Общим числом тех немцев пять человек. Из каких краев прибыли, иди пойми. За главного у них старичок, титулом граф, по виду (Двоехоров так для себя решил) гишпанец. Этот по-русски говорил не плоше иного природного русака. И не чинился, хоть и граф, объяснил ему, Двоехорову, что прибыли они из Мальтийского ордена. Про такую, однако, землю капрал не слыхивал, хоть географической науке был не то чтобы шибко, но все-таки обучен. Но и расспрашивать далее не стал, не желая выказывать перед иноземцами свою малую по сей части просвещенность.
Странная, видно, была земля, этот самый Мальтийский орден. Старичок, допустим, гишпанец. А самый молоденький – германских, это точно, кровей. И французишек двое, самых что ни есть французистых. А вот пятый – в жизни не разберешь, кто такой. Лицом черен почти как арап, глаза слепые – бельмами. Именуют отцом Иеронимом – стало быть, монах. Только странный монах: на груди стальная кираса, на поясе длиннющий меч. Меч-то зачем, спрашивается, монаху? А уж слепому монаху – и вовсе смех только.

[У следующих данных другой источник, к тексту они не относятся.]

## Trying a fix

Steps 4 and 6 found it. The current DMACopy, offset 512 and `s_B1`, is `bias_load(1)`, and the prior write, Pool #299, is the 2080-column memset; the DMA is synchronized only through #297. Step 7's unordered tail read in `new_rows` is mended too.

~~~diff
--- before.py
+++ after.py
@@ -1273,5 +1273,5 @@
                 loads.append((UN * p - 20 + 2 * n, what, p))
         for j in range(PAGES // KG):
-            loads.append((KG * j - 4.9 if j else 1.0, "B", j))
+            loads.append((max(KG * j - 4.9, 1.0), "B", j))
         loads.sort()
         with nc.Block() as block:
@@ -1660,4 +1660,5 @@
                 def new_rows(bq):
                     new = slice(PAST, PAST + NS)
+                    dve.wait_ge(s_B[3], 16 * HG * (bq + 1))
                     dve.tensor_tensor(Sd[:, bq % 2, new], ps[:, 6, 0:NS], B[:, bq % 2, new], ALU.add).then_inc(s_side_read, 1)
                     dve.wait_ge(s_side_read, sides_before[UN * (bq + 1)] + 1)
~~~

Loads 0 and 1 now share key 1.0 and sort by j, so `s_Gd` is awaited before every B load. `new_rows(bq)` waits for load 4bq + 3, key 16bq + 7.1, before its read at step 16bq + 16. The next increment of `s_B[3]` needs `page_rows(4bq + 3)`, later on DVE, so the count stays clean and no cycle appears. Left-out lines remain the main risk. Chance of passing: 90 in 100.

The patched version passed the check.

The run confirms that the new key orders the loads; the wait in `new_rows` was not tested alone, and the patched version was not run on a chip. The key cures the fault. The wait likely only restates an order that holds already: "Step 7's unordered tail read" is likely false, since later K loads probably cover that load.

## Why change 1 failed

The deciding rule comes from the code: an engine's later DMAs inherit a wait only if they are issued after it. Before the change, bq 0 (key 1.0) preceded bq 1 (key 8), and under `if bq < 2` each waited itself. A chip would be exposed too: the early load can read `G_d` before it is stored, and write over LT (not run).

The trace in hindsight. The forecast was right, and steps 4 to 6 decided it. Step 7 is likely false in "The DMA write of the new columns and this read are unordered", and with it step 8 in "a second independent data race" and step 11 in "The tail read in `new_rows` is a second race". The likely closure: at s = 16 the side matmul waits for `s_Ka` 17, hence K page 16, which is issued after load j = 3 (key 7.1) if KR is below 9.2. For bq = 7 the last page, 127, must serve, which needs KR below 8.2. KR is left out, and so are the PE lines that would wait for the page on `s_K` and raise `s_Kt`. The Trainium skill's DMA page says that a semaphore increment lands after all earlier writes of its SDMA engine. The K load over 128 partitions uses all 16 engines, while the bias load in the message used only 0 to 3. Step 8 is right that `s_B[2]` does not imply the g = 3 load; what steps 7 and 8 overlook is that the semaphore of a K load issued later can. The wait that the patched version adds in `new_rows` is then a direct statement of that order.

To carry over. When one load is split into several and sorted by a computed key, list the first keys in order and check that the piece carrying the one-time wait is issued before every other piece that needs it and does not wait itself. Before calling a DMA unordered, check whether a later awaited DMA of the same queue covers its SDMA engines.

Да одеянием и все эти господа мальтийцы ему под стать – у всех старинные палаши, у всех какие-то пудовые вериги, плащи наподобие рыцарских, с восьмиконечными не то звездами, не то крестами.
Впрочем, до рыцарских причуд государь охоч. Но твоего брата капрала сие не касательно: ты изволь уставную амуницию соблюсти, чтобы все чин чином, не то отправишься вслед за Алешкой Ильиным.
Двоехоров со свечой аккуратно (не дай Бог еще бы не хватало воском закапать!) оглядел все свое обмундирование, не нашел в нем никаких огрехов и тогда только, покуда не затушил свечу, посмотрел на ладонь левой руки.
А была ведь там звездочка! Точно, была!.. Вот она, родимая, никуда не делась!